Figure 1. Putative mechanisms by which Klotho and FGF23 result in cardiovascular diseases.

Main reasons for Klotho/FGF23 axis causing cardiovascular diseases are: vascular endothelial dysfunction, diffuse vascular calcification, and cardiac hypertrophy. Diabetes, hypertension, aging, and overexpression of P16 and P53 tumor suppressor proteins decrease klotho expression (A). Lower expression of klotho protein in humans reduces NO production and increases the level of ET-1 and inflammatory medium. These reactions can aggravate endothelial dysfunction (B). The klotho/FGF23 axis participates in vascular calcification, which is caused by deficiency of active vitamin D, hypercalcemia and hyperphosphatemia (C). Heart damage by lower expression of klotho is mediated by upregulation of TRPC6 and electrolyte disturbance.
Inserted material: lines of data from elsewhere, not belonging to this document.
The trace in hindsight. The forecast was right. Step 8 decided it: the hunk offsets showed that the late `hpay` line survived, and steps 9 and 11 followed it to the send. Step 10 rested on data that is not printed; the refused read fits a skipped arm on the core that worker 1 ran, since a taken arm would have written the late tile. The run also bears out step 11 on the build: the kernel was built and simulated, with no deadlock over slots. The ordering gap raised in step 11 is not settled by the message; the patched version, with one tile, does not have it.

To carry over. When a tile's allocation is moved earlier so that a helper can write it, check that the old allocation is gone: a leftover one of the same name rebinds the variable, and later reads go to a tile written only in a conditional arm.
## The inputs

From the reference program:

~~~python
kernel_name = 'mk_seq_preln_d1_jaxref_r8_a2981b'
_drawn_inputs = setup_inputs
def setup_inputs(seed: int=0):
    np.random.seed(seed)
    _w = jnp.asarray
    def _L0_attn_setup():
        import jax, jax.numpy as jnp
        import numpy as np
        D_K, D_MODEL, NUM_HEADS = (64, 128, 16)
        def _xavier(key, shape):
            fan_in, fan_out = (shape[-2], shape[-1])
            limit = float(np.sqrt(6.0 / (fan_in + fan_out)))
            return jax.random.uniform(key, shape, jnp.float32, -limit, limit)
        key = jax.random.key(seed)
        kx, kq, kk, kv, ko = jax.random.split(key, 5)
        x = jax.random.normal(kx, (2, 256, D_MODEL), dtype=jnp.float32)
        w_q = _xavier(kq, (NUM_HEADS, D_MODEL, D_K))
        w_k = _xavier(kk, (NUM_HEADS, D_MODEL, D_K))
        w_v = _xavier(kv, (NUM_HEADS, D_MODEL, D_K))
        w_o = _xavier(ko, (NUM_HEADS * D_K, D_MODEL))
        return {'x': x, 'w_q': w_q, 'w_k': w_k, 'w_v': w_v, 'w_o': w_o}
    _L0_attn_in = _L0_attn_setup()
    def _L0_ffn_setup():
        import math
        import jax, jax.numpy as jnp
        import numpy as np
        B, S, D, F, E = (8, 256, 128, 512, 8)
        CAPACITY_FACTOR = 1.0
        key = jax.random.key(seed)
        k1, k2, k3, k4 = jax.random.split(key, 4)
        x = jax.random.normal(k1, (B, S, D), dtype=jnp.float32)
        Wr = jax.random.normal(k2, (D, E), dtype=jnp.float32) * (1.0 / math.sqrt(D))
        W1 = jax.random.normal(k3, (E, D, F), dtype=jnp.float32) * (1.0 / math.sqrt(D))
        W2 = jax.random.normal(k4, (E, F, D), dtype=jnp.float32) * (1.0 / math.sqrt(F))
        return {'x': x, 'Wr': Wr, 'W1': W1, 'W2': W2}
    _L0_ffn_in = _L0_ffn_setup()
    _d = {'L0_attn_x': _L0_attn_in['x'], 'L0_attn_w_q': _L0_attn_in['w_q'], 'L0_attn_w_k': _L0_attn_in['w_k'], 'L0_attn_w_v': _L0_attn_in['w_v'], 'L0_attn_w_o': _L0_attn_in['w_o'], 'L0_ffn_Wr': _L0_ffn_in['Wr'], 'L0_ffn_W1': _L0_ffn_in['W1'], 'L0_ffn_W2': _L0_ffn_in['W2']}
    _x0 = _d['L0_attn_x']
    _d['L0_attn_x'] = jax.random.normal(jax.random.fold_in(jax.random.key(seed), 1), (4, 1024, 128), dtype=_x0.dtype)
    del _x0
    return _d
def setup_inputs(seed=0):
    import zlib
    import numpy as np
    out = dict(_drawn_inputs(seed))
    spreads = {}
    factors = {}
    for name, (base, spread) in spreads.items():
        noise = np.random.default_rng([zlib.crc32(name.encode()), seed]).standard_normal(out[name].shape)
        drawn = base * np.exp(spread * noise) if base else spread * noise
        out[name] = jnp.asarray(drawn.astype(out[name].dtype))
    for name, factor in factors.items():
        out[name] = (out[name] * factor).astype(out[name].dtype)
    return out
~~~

At the same time, higher level of FGF23 also separately affects cardiac structure and function (D). In addition, polymorphisms of klotho gene are associated with various cardiovascular events (E). Ang II: angiotensin II; ET-1: endothelin-1; FGF23: fibroblast growth factor23; NO: nitric oxide; SNP: single-nucleotide polymorphisms; TRPC6: transient receptor potential canonical6; VitD: vitamin D.